My husband and I have an only child. I’d love to have more, but we can’t because of secondary infertility. This has been unbelievably sad for us, but we’re trying to accept it and find ways to be happy with our family the way it is.
Unfortunately the people around us are pouring salt into the wound with thoughtless and insensitive comments. Some of those people don’t know that we can’t have more children, so they’re a little easier to forgive. They say things like “lonely only” and that I’m not a “real mom” until I have at least two kids. Other people know that we can’t have another baby and still say incredibly painful things, like I’m lucky that I have only one kid, or at least I have one so I should just be grateful. But the worst offenders are our families. They keep asking if we’re still trying, or if we know “whose fault it is.”
I feel like everywhere I go people are talking about it, and I’m constantly on the verge of tears. How can I explain our situation without crying or yelling?
Mom of One
Dear Mom of One,
Oh, honey. I wish I could give you the biggest, fiercest hug. You are walking around like a giant exposed nerve, suffering every time someone tosses off even a small comment. Just saying the word “baby” is like a giant STOMP. It’s incredibly painful, and what makes it worse is they have no idea that they’re hurting you so badly. And it sucks that you need to find a way to tell them.
We’ve all heard of boundaries, and we’re all guilty of crossing them. Sometimes we don’t even know where the boundaries are—only that they exist. But something about pregnancy seems to evaporate them altogether. How else to explain the incredibly personal questions?
Are you still trying to get pregnant? You mean are we having sex???
Whose fault is it? Do you really want to know my husband’s sperm count, or whether my uterus is tilted, or how many miscarriages I’ve had?
Then there are the comments. You’re lucky to have only one child, and you’re not a real mom unless you have at least two. What does that even mean? You’re lucky that you’re not a real mom? No one will argue that raising two kids can be more challenging than one. But the last time I looked, one child was enough to keep you awake all night, suffering with cracked nipples, covered in body fluids, and spending endless hours at Mommy and Me classes. That sounds like a real mom to me.
I’ve heard the same comments myself, and sometimes they still hurt. I struggled with primary infertility for eight years before my son was born. Within months after his birth people started asking if I was trying for number two (at age 40!), or saying that I wasn’t a real mom (ugh, please). Worst for me was what I came to call the Gratitude Beatitude: Blessed are those who are grateful for the one child they have, and here’s some burning brimstone for the rest of you greedy ingrates.
That reminder to be grateful still cuts me more deeply than any other comment.

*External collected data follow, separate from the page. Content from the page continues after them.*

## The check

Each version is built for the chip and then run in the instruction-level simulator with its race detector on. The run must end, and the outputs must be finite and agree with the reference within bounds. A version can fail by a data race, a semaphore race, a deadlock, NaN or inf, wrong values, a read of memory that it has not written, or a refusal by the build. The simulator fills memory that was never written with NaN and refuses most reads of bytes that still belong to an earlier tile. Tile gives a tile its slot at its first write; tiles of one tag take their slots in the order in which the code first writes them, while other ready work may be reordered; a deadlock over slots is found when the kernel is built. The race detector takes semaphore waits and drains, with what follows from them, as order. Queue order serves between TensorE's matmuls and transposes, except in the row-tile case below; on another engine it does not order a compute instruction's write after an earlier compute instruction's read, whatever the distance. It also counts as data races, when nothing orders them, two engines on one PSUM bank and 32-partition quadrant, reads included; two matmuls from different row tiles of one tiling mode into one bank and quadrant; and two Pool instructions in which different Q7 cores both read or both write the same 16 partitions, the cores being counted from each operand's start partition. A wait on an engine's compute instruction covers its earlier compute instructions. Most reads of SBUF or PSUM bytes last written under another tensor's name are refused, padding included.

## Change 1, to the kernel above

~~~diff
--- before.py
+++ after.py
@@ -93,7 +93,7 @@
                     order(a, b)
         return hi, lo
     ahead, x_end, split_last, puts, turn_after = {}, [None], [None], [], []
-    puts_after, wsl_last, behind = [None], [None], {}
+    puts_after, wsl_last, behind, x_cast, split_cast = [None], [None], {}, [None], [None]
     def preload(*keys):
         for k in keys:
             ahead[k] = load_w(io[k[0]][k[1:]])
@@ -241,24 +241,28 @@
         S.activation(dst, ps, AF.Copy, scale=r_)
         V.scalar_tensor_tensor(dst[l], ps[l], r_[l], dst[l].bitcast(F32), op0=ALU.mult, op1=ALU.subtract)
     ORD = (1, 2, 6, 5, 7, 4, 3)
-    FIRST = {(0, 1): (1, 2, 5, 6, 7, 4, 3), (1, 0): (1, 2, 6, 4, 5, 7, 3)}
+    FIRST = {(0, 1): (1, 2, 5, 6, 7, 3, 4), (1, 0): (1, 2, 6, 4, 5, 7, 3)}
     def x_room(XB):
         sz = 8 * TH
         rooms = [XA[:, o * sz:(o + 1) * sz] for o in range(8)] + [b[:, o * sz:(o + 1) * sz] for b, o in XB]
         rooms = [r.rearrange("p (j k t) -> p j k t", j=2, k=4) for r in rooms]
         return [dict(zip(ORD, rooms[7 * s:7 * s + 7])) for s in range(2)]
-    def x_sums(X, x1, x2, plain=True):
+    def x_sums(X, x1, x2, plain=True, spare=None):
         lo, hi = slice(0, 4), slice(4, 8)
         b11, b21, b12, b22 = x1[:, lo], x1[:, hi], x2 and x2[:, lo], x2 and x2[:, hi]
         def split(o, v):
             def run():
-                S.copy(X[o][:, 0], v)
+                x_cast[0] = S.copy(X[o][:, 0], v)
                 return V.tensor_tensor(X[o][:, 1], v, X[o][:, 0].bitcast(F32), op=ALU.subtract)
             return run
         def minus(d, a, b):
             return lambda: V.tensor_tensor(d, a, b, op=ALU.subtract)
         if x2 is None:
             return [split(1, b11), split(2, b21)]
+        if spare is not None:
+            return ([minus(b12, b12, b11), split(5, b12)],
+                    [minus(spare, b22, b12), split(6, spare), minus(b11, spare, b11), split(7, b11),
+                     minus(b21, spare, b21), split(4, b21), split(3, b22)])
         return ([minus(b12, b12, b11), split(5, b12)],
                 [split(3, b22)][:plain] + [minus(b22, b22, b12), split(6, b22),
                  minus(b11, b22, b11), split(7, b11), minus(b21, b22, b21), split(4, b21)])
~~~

I would have loved to have a second child. Every time we eat at a restaurant, the empty fourth chair taunts me. The guest room that should be a child’s bedroom, the car’s huge back seat, the third-generation wedding dress that no one will wear. Well. Pass the tissues.
All of that longing was pointless. Another pregnancy was highly unlikely. And when a possible adoption fell through—and broke my heart—it was clearly the end. Grief rained down on me and filled me until I cried endless hot tears. I knew that I needed to let go—of my imagined family, my ideas of motherhood, my my my everything. Grieving was a necessary part of that. But no one would let me mourn.
I wish someone had just said it sucked. Then I would have felt better.
In other parts of life it’s easy to deflect advice and comments. But when it comes to having children, even a cursory “Oh, it’s just not in the cards for us” opens the door to more personal questions and explicit advice. So even though it’s uncomfortable, Mom of One, you’ll need to have a prepared response to shut down the questions a little more firmly.
My own prepared response had a “three strikes, you’re out” approach. Strike One: Give them a big, warm smile and say, “One is enough for us.” If the questions and advice continue, go to Strike Two: “Really—it’s kind of complicated. Do you mind if we talk about something else?” If the bonehead in front of you keeps at it, then throw a final strike and run away with an “I’m sorry, I need to be somewhere.”
Speaking for myself, I did need to be somewhere: at home, with my family, practicing our three-person dance until each one of us embraced it. Your heart is very tender, Mom of One, so don’t be afraid to protect it. Save those vulnerable tears for home, where you can work through your sadness privately. From my heart to yours: I wish you peace.